Kegempaan yang kuat dari Selat Sunda merupakan salah satu alasan mengapa dipilih
jembatan gantung dan bukan terowongan di bawah dasar laut sebagai sarana
penyeberangan.
Dari uraian di atas jelaslah, bahwa dalam merencanakan jembatan gantung baru
untuk menyeberangi suatu selat, konsep Generasi Pertama dengan memakai gelegar
rangka pengaku dan konsep Generasi Kedua dengan memakai sistem dek berupa kotak
tunggal seyogyanya tidak ditinjau lagi, kecuali untuk jembatan-jembatan gantung
berbentang pendek (sampai beberapa ratus meter) yang tidak memerlukan kecanggihan
yang tinggi. Untuk membentangi Selat Sunda dengan palung-palung lautnya yang lebar
dan dalam, dengan sendirinya harus dipilih jembatan gantung dari Generasi Ketiga.
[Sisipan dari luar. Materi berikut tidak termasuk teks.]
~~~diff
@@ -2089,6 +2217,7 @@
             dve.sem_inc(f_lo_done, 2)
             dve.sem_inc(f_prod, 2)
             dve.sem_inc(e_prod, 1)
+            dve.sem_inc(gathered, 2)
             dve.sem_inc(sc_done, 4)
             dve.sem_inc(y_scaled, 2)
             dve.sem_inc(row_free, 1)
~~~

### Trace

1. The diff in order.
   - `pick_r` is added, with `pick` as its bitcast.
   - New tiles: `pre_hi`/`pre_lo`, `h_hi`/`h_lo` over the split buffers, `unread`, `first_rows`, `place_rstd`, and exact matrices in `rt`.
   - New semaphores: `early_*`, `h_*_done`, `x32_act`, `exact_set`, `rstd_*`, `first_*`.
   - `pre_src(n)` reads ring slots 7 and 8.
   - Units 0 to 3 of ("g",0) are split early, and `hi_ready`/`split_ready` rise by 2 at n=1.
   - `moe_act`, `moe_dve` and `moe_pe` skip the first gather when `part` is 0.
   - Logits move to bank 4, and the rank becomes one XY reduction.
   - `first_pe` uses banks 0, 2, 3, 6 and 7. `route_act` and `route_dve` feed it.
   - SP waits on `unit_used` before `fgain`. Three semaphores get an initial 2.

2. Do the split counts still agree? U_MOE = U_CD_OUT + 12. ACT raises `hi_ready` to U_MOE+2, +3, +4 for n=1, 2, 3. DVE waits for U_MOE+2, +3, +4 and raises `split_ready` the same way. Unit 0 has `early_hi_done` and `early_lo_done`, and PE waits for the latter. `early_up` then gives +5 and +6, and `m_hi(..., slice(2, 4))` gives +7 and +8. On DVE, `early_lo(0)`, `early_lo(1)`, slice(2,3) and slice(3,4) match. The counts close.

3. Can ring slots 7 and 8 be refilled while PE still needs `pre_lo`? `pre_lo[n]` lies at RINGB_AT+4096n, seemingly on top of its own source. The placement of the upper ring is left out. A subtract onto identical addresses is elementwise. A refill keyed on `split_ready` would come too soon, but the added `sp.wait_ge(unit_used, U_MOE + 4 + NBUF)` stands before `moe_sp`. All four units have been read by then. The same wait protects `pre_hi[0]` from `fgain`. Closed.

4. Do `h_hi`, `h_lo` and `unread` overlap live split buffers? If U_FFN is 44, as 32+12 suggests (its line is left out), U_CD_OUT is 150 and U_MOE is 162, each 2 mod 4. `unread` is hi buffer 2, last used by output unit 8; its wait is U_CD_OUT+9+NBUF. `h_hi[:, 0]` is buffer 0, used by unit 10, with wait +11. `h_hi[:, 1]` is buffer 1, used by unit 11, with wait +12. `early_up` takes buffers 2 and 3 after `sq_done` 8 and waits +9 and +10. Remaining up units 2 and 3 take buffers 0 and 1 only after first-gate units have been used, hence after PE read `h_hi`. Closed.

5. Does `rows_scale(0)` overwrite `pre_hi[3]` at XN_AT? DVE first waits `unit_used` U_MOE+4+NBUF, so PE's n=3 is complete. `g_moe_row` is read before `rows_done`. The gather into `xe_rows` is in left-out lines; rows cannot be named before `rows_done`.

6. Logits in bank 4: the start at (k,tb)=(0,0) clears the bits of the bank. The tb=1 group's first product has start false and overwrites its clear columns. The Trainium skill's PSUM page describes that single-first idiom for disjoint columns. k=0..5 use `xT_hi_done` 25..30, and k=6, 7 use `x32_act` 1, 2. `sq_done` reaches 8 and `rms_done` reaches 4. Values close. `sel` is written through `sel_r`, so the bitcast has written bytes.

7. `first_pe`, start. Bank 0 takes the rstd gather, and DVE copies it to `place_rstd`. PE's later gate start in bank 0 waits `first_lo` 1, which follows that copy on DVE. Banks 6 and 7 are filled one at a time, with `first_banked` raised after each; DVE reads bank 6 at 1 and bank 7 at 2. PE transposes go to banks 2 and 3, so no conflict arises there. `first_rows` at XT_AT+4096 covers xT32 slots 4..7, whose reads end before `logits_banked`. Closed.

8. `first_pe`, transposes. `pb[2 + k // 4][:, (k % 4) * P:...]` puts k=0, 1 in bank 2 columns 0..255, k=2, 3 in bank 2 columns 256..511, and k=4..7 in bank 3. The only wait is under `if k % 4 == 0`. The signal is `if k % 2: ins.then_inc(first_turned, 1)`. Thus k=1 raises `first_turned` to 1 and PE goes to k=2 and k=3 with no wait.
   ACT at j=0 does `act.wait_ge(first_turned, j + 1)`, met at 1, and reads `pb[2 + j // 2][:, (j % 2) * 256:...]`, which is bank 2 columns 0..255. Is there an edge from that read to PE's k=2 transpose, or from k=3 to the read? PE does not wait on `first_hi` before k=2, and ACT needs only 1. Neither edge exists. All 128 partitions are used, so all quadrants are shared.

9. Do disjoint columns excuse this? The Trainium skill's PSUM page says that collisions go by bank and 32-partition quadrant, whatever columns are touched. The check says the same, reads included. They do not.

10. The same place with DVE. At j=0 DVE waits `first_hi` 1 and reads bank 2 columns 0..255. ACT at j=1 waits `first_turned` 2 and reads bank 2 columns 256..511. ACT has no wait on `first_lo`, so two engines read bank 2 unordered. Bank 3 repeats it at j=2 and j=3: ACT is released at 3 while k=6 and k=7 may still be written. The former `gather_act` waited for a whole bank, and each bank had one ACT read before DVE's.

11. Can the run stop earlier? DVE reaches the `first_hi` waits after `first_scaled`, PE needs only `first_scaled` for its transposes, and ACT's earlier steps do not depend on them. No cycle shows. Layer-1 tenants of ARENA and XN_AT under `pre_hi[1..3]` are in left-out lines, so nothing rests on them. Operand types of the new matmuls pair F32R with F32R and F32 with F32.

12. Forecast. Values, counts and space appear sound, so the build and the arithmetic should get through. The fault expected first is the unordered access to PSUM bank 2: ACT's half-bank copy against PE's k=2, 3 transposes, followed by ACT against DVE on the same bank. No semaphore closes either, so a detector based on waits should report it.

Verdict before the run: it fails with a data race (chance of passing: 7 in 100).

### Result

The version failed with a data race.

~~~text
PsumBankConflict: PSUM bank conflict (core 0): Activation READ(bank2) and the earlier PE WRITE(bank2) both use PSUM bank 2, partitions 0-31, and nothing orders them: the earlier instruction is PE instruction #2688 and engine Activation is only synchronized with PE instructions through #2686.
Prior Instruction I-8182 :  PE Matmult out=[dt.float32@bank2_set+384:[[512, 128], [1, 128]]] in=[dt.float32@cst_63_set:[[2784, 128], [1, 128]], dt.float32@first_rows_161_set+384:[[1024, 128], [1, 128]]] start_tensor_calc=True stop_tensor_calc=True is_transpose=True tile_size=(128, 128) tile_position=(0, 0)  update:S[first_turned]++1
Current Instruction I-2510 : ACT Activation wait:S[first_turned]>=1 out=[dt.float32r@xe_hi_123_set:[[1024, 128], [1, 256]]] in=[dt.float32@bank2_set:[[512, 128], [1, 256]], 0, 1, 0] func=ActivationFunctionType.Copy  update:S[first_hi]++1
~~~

3. PERKEMBANGAN DI INDONESIA
Jembatan-jembatan gantung yang sudah ada di Indonesia dan yang masih dalam
tahap pelaksanaan, mempunyai panjang bentang beberapa ratus meter saja, belum
melampaui 1.000 meter. Di dalam Tabel 4 ditunjukkan jembatan-jembatan gantung
tersebut, dimana terlihat bahwa tiga jembatan gantung yang pertama, yaitu Jembatan
Sungai Membramo (235 meter), Jembatan Sungai Barito (240 meter) dan Jembatan
Sungai Mahakam II (270 meter) adalah masih dari Generasi Pertama. Hal ini adalah
mengingat bentangnya yang relatif masih pendek (beberapa ratus meter) dan
pelaksanaannya yang lebih mudah untuk lokasi-lokasinya yang terpencil.
(a) (b)
10
(c) (d)
Gambar 7. Jembatan-jembatan gantung di Indonesia, (a) Jembatan S. Membramo (235 m), (b) Jembatan
S. Barito (240 m), (c) Jembatan S. Mahakam II (270 m) dan (d) Jembatan S. Batam-Tonton
(350 m, cable-stayed).
Jembatan antara Pulau Batam dan Pulau Tonton, salah satu dari enam jembatan
Barelang, sebenarnya bukan jembatan gantung, tetapi jembatan cable-stayed. Untuk
jembatan jenis ini panjang bentang 350 meter termasuk cukup panjang. Dengan deknya
yang berupa kotak tunggal dengan bentuk aerodinamik, konsepnya adalah setara dengan
konsep jembatan gantung Generasi Kedua.
Jembatan Selat Bali dengan panjang bentang 2.100 meter, seperti sudah dikatakan
di muka, masih merupakan usulan BOT kepada Departemen Pekerjaan Umum,
sedangkan Jembatan Selat Sunda dengan panjang bentang lebih dari 3.000 meter (lihat
Gambar 8) baru akan dimulai studi kelayakan dan rencana dasarnya. Keduanya termasuk
dalam jembatan Tri Nusa Bima Sakti, dan akan direncanakan menurut konsep teknologi
jembatan gantung mutakhir, yaitu konsep Generasi Ketiga.
11
Gambar 8. Jembatan Selat Sunda (impresi artis) dengan konsep Generasi Ketiga.